Hi Mark,
VSX switch roles do not indicate which device is forwarding traffic at a given time as VSX is an active-active forwarding solution. The roles are used to determine which device stays active when there is a VSX split, such as when the ISL goes down and for determining the direction of configuration-sync. If the VSX ISL goes down, the primary switch keeps forwarding traffic while the secondary switch blocks ports from participating in the VSX LAGs.
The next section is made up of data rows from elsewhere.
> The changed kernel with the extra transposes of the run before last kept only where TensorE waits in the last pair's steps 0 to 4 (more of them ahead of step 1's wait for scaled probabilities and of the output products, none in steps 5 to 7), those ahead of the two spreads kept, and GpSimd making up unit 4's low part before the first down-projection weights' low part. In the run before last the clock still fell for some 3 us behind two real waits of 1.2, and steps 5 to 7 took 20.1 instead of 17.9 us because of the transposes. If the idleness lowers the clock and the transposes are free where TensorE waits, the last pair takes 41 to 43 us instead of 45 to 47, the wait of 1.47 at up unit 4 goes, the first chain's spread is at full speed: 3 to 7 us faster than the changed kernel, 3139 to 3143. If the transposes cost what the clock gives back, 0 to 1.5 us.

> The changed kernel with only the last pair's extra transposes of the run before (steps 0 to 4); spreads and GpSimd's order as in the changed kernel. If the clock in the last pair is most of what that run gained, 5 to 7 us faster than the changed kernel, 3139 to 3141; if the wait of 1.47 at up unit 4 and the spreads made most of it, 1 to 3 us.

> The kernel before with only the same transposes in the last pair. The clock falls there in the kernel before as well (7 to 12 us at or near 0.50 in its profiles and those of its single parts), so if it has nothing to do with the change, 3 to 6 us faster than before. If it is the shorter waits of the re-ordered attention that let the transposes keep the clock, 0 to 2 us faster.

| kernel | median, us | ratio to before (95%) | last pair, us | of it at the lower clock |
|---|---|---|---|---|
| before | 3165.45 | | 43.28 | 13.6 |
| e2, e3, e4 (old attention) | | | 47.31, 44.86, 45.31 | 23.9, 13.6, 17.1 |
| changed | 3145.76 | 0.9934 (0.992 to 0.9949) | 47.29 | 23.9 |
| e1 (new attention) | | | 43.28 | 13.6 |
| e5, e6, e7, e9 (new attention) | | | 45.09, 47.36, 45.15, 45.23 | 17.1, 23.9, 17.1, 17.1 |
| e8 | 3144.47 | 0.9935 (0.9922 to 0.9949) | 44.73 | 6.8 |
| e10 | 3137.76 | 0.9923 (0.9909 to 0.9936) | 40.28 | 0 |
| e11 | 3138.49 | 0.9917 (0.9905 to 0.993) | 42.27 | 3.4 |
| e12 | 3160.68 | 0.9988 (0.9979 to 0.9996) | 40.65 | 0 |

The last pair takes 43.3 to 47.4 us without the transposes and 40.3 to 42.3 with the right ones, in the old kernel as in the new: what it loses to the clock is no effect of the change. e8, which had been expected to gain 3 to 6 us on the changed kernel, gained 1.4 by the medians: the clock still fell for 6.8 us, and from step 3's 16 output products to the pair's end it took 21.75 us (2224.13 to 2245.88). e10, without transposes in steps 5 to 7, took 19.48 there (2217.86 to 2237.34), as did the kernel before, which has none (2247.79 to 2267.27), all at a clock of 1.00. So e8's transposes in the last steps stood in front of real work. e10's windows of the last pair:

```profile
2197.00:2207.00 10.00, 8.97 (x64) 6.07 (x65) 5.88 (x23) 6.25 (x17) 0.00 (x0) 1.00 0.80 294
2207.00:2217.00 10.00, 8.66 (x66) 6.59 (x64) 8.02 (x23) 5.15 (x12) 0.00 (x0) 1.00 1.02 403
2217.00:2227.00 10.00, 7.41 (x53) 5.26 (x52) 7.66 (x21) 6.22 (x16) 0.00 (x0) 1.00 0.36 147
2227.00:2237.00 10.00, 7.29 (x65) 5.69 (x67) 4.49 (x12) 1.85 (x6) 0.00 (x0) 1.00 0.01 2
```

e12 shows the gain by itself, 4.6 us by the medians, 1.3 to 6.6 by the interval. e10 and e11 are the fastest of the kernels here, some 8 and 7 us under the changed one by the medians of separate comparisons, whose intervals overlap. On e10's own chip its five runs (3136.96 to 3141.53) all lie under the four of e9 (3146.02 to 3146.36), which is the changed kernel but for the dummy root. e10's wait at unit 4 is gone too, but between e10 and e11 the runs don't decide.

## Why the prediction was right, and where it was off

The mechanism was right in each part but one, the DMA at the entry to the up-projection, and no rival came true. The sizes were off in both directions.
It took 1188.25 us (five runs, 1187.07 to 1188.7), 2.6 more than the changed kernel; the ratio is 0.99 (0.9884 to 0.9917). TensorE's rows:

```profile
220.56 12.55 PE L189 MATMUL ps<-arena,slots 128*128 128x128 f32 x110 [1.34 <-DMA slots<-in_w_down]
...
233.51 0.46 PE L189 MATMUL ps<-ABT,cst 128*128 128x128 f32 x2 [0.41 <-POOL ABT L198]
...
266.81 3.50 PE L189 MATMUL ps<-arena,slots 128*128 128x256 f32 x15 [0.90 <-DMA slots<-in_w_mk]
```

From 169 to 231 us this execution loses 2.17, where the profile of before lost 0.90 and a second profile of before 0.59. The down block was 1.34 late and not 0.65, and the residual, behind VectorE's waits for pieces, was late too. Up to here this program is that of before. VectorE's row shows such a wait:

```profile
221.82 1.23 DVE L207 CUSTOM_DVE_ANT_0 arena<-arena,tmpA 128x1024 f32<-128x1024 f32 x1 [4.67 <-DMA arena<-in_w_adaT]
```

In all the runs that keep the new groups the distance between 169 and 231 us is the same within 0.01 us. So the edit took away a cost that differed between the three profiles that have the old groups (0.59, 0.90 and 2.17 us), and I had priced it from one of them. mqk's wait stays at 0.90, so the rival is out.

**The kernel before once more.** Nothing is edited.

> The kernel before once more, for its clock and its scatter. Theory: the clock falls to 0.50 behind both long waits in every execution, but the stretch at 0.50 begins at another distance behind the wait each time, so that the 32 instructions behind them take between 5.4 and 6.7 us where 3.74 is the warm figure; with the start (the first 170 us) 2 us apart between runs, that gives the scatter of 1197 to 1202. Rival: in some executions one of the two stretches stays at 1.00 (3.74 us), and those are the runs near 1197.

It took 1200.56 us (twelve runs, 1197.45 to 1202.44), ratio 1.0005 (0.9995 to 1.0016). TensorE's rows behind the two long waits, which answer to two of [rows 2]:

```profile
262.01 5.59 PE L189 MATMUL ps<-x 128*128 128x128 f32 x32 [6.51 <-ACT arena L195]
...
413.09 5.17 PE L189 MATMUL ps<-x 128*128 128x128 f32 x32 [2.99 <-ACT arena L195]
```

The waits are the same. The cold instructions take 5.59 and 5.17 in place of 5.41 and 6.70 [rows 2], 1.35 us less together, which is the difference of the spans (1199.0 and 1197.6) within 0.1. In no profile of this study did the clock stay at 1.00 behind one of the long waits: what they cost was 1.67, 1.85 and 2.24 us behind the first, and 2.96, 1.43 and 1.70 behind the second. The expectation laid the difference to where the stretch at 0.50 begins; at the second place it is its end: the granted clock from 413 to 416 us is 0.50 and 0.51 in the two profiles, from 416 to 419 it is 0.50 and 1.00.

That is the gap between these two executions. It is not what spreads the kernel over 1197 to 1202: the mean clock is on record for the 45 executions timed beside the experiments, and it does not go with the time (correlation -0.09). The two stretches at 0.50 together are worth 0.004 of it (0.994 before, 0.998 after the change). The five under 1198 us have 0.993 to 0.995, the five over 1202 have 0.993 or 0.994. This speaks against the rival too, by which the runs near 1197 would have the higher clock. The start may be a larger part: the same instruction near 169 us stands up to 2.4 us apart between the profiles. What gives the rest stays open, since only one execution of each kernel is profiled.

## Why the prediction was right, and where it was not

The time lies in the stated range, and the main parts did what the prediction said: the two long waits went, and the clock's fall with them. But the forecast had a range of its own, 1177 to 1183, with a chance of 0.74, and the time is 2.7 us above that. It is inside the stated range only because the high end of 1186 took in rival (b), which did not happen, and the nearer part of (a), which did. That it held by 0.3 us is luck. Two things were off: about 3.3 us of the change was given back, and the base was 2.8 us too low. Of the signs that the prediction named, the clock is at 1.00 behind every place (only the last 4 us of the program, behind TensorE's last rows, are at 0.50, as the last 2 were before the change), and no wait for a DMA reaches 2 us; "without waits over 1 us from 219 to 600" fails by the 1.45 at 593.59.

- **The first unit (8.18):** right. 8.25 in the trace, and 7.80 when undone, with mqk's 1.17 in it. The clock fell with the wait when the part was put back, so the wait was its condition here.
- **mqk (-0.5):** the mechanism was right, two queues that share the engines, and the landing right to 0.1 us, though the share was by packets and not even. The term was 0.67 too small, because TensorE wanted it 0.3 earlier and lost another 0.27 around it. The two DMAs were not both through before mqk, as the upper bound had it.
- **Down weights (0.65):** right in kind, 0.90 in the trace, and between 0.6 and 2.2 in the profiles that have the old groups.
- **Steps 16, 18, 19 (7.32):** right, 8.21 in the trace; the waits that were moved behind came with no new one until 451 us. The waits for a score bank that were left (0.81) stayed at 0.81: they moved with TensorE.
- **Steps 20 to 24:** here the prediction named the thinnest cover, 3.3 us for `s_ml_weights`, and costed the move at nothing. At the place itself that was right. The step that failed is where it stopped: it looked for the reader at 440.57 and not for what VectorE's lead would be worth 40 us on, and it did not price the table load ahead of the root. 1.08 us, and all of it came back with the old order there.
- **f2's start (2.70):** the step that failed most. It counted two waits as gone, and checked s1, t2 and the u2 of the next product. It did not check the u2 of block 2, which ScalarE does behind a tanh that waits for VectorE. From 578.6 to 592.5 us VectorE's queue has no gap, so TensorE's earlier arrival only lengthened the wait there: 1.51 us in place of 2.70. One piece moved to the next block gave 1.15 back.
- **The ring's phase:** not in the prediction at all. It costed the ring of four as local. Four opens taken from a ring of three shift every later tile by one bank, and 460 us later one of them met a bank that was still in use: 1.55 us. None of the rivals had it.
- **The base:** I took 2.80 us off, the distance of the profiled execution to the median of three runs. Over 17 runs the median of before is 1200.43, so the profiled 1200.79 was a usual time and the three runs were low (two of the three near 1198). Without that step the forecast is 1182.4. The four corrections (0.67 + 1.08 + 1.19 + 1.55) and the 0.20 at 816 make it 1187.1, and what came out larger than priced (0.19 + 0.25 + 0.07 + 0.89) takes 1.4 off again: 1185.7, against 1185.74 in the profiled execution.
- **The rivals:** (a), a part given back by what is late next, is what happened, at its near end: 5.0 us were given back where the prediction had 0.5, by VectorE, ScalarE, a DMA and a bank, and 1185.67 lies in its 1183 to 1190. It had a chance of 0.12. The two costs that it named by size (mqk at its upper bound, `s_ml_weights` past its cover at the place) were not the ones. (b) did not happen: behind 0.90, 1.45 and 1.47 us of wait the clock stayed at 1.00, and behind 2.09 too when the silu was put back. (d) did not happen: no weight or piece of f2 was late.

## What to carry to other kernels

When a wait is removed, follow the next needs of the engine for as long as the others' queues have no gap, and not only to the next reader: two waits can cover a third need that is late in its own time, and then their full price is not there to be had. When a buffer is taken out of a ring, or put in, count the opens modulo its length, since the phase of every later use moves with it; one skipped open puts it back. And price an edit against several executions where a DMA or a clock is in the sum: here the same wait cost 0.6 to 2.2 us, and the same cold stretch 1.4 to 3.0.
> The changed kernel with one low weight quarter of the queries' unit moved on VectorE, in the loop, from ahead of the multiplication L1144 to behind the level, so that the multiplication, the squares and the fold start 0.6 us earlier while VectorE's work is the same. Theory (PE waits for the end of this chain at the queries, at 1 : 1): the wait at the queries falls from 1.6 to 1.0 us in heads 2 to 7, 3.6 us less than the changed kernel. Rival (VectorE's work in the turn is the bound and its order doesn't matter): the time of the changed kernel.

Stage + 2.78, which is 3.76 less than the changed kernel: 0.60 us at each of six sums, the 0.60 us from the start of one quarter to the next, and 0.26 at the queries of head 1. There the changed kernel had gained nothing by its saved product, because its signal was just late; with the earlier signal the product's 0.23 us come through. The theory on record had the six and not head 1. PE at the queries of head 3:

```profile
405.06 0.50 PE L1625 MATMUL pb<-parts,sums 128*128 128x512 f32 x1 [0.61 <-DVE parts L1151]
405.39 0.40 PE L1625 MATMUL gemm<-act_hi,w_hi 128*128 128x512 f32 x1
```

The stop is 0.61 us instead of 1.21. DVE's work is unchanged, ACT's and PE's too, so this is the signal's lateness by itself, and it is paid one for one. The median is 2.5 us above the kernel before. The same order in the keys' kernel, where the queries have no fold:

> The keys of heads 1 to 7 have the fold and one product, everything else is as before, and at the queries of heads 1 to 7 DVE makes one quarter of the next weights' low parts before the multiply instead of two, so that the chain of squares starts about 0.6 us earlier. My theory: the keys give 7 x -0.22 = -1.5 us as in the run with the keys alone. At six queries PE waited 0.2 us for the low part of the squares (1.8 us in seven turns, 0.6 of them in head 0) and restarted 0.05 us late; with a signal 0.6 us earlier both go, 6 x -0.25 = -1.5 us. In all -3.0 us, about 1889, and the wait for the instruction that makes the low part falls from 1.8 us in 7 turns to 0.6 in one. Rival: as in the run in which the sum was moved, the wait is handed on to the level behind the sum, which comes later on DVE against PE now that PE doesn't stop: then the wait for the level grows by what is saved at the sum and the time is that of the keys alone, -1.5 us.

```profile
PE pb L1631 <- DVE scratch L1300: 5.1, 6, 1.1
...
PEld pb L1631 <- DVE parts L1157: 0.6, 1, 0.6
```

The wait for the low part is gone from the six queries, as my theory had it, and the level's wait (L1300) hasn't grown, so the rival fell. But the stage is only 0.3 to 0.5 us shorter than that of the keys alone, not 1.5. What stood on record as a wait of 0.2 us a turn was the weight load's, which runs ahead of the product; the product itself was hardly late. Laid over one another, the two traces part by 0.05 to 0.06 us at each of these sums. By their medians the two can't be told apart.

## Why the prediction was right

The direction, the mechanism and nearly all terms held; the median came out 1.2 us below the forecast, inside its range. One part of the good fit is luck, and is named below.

You can swap the switch roles on the fly without shutting down ISL or Keepalive link. ISL will go out of sync momentarily because now both VSX nodes will have same role (primary in below example)during this time. But after you configure VSX peer with a different role(secondary), ISL will be in sync again.
What happens when ISL link is down but keepalive is up
VSX switches use their keepalive connection to determine that they are both up and running. Once that is determined, the user-configured primary VSX switch keeps its multichassis (VSX) LAG links up and the secondary VSX switch forces its VSX LAG links to go down with the appropriate reason. Once the ISL link is up, the MAC and ARP tables, LACP and STP states of the primary switch are synchronized to the secondary switch. Then, the configured delay timer starts. Once the delay timer expires, the secondary VSX switch brings up its VSX LAG links.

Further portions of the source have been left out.